- TASK -
Each line of the data below containing "before" needs to be listed.

(Excerpts from a dataset)
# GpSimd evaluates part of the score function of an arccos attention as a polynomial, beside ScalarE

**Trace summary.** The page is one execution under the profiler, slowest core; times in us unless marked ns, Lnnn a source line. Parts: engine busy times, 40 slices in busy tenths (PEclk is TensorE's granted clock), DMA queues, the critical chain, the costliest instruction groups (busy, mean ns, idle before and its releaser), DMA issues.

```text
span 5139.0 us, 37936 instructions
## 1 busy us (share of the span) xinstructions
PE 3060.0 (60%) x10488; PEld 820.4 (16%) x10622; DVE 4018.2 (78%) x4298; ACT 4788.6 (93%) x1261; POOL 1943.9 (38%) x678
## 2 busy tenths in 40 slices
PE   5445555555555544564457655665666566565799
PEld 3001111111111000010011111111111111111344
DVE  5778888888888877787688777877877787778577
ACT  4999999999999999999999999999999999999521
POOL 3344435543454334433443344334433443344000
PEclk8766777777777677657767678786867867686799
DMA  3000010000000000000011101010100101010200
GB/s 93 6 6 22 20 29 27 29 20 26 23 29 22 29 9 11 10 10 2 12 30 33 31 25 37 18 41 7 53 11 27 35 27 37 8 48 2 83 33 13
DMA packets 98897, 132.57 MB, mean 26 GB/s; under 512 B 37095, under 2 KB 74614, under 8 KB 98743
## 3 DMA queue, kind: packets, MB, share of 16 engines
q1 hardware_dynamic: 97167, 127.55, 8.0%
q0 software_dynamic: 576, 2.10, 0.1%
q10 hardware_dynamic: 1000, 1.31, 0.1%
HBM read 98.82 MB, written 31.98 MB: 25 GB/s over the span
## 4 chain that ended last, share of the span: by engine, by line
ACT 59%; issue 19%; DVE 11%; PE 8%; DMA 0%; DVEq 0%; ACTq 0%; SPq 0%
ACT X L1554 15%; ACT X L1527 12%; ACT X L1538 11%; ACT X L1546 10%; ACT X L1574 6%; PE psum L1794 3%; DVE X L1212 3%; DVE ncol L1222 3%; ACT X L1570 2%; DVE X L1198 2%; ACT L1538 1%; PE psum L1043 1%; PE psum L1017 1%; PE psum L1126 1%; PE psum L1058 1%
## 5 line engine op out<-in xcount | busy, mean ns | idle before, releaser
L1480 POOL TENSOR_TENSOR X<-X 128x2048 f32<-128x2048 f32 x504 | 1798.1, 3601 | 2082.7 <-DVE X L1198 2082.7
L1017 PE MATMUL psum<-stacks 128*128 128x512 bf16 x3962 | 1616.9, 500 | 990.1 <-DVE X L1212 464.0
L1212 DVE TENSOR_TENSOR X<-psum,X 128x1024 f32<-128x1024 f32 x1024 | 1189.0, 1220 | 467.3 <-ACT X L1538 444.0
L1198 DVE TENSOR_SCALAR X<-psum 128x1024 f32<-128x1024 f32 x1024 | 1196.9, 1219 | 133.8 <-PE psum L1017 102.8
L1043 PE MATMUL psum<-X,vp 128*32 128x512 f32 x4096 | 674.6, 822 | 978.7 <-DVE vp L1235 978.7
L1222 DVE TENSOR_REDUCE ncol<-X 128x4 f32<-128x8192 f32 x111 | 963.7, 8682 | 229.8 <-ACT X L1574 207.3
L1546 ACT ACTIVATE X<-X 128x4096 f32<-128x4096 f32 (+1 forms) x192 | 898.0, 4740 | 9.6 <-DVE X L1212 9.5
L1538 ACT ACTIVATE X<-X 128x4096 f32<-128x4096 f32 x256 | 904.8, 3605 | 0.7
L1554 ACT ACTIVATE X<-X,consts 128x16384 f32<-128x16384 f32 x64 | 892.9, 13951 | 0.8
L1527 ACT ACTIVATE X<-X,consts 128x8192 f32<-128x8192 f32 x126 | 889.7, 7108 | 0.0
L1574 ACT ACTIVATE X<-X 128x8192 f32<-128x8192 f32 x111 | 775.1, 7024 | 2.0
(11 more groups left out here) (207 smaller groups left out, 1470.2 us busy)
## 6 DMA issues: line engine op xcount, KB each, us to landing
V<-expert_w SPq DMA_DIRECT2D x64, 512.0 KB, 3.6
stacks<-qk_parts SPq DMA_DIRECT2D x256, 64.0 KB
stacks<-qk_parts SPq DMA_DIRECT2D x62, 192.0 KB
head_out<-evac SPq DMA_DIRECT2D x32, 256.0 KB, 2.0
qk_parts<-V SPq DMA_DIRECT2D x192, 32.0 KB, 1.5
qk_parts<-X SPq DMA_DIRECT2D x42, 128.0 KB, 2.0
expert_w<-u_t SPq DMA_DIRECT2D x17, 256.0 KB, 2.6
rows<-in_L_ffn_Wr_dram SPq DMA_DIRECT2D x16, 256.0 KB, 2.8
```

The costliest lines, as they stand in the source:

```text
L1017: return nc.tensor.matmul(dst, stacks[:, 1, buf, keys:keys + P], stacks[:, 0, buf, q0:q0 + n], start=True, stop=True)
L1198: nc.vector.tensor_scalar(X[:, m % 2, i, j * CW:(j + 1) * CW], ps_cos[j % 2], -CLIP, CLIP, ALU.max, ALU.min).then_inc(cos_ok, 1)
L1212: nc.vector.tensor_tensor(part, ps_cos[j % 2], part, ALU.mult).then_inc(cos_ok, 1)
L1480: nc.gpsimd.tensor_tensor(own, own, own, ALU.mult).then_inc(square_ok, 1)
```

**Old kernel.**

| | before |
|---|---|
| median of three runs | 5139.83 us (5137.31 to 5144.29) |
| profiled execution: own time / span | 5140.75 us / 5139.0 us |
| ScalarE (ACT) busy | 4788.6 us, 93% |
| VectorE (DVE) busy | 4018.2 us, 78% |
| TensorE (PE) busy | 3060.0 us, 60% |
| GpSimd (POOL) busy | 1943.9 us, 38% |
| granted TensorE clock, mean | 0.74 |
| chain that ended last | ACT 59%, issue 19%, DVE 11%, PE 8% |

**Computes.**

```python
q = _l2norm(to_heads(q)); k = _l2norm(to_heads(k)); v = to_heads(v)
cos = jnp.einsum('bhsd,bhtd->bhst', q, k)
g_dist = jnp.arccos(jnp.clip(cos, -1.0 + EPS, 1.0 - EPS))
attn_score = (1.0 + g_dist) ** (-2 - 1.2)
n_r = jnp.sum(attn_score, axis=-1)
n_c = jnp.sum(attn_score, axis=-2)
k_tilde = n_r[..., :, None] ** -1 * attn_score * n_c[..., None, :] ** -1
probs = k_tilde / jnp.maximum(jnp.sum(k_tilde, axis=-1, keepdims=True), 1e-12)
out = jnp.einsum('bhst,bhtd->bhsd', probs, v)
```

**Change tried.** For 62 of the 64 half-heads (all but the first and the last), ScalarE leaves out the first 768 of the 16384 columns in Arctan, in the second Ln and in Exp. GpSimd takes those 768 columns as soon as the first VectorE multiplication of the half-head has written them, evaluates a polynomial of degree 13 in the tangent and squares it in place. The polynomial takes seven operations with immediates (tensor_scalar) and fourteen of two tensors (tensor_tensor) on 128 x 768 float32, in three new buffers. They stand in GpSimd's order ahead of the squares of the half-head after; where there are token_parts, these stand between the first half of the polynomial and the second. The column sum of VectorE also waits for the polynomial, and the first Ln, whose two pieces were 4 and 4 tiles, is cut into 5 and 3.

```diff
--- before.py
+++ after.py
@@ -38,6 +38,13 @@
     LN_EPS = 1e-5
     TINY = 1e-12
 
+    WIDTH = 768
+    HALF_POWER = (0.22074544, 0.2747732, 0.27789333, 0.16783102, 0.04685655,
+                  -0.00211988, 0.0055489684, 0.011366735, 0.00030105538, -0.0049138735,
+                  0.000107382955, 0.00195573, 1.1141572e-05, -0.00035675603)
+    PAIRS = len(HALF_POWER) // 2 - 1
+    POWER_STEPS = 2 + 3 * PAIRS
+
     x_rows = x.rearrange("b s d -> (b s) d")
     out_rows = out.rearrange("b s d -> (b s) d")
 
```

- TASK OUTPUT -
**Trace summary.** The page is one execution under the profiler, slowest core; times in us unless marked ns, Lnnn a source line. Parts: engine busy times, 40 slices in busy tenths (PEclk is TensorE's granted clock), DMA queues, the critical chain, the costliest instruction groups (busy, mean ns, idle before and its releaser), DMA issues.
## 5 line engine op out<-in xcount | busy, mean ns | idle before, releaser
| | before |
--- before.py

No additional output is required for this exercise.